[[ DATA RECORDS open ]]
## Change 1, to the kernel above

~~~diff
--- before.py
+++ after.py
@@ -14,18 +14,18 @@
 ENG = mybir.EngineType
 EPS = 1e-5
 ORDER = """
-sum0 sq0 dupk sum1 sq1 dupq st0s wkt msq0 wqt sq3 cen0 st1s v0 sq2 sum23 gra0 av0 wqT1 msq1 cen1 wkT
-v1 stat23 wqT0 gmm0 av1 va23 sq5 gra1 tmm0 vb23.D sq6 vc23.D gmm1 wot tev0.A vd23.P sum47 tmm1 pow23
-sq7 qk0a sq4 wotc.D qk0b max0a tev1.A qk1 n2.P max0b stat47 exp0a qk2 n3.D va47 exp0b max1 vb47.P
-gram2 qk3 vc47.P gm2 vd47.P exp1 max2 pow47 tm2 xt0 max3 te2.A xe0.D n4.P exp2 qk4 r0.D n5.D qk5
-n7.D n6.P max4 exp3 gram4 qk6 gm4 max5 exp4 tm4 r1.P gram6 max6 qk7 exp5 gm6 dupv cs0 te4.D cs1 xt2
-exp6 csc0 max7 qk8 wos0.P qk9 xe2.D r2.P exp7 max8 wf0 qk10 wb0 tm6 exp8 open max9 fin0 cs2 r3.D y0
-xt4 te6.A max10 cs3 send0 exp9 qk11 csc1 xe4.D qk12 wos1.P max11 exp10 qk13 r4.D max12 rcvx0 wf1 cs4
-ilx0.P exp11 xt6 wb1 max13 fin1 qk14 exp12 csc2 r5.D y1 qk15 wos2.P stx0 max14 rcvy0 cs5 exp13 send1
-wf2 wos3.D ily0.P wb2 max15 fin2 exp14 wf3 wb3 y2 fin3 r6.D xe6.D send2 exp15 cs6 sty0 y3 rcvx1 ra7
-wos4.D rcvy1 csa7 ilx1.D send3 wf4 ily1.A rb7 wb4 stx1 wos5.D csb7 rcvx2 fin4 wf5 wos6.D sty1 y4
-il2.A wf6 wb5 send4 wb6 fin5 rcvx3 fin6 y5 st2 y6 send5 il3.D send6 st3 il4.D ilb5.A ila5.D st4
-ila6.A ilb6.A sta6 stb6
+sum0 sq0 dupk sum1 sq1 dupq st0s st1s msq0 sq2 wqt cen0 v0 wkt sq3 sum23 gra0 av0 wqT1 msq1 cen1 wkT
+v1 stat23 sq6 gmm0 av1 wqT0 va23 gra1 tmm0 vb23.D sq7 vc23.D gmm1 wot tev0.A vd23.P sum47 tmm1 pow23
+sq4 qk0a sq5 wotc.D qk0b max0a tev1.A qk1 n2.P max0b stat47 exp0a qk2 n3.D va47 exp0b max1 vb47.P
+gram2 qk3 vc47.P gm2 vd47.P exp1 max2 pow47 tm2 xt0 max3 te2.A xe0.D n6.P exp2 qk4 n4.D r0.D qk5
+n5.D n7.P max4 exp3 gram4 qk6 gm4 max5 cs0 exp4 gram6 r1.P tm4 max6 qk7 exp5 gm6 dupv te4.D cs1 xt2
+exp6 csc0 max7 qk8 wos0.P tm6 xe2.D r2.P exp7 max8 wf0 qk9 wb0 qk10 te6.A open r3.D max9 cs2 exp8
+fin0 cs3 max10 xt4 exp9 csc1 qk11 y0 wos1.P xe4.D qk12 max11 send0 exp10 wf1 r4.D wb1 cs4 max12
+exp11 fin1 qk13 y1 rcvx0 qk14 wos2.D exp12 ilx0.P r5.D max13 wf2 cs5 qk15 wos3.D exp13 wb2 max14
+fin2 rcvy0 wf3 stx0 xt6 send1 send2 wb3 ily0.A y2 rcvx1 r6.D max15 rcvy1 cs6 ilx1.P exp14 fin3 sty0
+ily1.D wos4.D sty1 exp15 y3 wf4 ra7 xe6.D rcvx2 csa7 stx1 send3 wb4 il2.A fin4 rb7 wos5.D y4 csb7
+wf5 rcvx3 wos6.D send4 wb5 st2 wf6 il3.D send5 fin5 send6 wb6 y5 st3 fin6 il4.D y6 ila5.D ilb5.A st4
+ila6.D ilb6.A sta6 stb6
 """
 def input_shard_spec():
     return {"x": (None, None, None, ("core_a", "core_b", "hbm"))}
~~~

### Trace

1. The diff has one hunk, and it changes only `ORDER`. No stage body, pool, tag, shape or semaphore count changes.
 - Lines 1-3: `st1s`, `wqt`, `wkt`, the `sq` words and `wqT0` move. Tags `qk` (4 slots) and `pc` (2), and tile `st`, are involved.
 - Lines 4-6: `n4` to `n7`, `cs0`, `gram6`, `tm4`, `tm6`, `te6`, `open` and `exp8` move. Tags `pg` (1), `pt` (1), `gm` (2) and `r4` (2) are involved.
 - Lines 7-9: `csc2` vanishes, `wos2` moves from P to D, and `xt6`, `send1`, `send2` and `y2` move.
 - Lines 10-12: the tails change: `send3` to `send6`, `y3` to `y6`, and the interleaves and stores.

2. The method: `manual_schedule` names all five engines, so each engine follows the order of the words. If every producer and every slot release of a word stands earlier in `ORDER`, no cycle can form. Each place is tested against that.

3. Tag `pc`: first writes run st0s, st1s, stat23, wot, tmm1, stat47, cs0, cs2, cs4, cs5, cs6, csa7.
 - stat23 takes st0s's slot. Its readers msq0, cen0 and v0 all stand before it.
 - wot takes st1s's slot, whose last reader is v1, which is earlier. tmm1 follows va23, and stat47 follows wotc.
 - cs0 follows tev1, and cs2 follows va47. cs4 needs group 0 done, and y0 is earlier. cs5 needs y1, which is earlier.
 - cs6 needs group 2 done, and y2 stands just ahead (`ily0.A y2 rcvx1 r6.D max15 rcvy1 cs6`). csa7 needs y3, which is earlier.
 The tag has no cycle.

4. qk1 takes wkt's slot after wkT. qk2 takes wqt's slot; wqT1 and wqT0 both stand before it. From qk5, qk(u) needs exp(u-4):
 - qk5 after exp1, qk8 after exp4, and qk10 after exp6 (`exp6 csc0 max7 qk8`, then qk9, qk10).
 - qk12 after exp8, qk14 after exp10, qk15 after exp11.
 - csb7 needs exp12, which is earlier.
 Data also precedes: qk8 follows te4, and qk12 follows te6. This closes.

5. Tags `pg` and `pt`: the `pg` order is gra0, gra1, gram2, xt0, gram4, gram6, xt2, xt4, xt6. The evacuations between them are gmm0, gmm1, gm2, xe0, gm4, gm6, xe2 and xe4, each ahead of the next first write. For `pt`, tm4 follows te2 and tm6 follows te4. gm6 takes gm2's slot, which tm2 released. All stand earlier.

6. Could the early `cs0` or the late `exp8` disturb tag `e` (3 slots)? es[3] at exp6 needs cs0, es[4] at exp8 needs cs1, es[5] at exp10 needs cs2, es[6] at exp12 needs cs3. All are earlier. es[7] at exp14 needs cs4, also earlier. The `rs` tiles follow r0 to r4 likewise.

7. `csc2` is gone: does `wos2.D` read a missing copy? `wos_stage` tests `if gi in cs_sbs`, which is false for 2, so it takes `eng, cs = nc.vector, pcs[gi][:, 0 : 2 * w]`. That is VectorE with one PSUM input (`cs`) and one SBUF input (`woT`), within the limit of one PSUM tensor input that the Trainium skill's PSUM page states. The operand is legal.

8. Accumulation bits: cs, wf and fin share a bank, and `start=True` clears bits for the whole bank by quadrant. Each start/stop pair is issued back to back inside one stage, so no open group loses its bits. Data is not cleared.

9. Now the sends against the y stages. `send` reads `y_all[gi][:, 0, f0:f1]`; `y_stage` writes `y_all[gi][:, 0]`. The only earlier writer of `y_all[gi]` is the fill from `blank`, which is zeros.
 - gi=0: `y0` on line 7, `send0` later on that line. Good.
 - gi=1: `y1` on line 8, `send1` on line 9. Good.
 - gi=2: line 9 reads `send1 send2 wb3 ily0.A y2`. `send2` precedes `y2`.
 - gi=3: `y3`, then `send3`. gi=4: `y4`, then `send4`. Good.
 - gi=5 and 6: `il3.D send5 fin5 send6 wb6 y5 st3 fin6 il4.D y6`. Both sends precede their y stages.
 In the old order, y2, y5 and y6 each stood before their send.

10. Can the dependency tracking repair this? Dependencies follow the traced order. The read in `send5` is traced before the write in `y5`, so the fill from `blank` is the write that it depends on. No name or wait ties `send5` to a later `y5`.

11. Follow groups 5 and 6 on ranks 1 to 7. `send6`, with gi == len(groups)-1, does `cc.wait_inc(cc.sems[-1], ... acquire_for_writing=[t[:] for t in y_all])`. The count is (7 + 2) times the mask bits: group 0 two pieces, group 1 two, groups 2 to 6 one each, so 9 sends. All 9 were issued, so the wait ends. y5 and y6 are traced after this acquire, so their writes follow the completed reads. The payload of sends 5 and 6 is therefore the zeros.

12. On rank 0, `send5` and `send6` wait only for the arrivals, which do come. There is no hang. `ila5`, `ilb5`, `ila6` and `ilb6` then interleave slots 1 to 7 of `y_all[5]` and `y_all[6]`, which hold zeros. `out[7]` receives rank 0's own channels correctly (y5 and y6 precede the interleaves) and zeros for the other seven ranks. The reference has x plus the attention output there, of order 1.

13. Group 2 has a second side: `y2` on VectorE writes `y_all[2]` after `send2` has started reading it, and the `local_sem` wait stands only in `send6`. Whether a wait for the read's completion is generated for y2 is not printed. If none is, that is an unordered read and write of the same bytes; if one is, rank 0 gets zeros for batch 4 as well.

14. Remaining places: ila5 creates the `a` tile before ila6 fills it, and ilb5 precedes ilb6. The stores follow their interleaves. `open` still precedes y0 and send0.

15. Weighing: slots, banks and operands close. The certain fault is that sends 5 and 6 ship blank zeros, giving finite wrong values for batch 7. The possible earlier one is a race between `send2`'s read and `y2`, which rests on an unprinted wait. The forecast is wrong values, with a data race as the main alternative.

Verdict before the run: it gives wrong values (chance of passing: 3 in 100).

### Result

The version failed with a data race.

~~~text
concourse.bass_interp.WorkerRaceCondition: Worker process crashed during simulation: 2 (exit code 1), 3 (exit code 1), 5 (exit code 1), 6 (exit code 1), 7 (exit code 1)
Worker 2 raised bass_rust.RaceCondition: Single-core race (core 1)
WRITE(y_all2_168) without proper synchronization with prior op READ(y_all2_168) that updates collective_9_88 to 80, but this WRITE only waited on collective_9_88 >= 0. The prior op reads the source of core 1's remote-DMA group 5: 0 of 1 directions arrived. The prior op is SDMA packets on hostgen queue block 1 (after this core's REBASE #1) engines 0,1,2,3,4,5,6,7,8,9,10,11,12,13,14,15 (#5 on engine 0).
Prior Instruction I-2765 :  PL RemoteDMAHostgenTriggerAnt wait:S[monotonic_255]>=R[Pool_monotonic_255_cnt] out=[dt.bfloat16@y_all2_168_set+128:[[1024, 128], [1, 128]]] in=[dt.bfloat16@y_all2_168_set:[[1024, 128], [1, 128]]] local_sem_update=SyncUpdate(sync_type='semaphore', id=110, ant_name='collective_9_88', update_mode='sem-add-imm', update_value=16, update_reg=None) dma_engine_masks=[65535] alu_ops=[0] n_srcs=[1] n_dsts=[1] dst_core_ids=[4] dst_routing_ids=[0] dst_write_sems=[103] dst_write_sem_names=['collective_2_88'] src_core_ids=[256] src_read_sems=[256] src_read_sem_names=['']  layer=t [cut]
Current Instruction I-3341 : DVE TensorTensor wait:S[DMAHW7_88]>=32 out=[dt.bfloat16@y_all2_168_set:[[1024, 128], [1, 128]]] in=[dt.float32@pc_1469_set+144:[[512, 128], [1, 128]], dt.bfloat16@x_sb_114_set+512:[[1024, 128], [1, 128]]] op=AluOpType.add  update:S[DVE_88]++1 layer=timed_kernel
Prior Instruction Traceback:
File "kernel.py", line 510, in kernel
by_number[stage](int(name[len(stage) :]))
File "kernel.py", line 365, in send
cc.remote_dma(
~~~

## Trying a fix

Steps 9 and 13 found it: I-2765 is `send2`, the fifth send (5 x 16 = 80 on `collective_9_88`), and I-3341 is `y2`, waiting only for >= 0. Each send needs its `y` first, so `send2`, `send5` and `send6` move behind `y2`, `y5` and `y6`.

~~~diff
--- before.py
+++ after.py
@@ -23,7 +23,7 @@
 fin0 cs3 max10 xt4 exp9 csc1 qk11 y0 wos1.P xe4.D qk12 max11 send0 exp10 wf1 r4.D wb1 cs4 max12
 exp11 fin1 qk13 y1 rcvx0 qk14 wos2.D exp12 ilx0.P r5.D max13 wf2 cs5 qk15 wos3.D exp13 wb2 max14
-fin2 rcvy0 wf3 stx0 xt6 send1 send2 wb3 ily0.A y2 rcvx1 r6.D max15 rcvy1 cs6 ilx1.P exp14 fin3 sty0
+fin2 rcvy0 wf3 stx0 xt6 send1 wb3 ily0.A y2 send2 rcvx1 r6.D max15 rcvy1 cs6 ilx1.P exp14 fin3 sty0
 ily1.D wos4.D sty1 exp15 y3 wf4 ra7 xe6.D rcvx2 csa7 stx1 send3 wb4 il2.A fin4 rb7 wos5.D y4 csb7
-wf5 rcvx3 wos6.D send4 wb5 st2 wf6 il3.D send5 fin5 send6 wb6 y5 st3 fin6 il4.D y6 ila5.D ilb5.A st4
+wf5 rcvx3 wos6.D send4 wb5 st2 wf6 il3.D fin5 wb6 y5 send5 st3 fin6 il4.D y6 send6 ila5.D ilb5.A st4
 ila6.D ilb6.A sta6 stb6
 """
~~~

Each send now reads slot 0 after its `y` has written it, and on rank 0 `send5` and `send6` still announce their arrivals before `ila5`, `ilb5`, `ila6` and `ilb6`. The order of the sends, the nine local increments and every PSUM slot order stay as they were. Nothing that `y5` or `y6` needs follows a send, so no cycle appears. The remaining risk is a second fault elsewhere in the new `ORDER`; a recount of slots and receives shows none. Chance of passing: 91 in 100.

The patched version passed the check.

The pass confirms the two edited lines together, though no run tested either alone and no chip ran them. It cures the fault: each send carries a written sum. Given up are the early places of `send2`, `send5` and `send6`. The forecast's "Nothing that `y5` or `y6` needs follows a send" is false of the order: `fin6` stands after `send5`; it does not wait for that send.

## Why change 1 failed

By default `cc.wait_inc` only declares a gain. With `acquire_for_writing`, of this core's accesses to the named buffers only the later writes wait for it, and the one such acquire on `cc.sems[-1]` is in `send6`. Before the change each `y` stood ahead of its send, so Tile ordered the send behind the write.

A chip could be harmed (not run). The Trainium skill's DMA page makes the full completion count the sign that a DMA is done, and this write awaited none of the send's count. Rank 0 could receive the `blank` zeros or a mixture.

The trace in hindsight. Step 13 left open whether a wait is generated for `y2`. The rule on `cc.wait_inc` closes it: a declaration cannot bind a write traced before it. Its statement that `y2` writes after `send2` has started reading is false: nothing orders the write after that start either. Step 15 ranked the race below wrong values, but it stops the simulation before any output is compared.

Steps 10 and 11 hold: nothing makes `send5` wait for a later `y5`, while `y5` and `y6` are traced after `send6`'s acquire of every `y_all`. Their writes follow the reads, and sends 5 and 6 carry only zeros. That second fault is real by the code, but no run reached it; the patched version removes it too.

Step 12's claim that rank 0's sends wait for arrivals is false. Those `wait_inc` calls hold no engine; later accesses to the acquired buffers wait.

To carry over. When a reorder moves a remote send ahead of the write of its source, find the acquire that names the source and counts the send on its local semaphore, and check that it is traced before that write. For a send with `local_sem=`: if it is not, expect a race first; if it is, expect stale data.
[[ DATA RECORDS closed ]]
▸ **TASK**
Tally the lines in this data that hold the word "Tags" and state only the count.

▸ **ANSWER**
3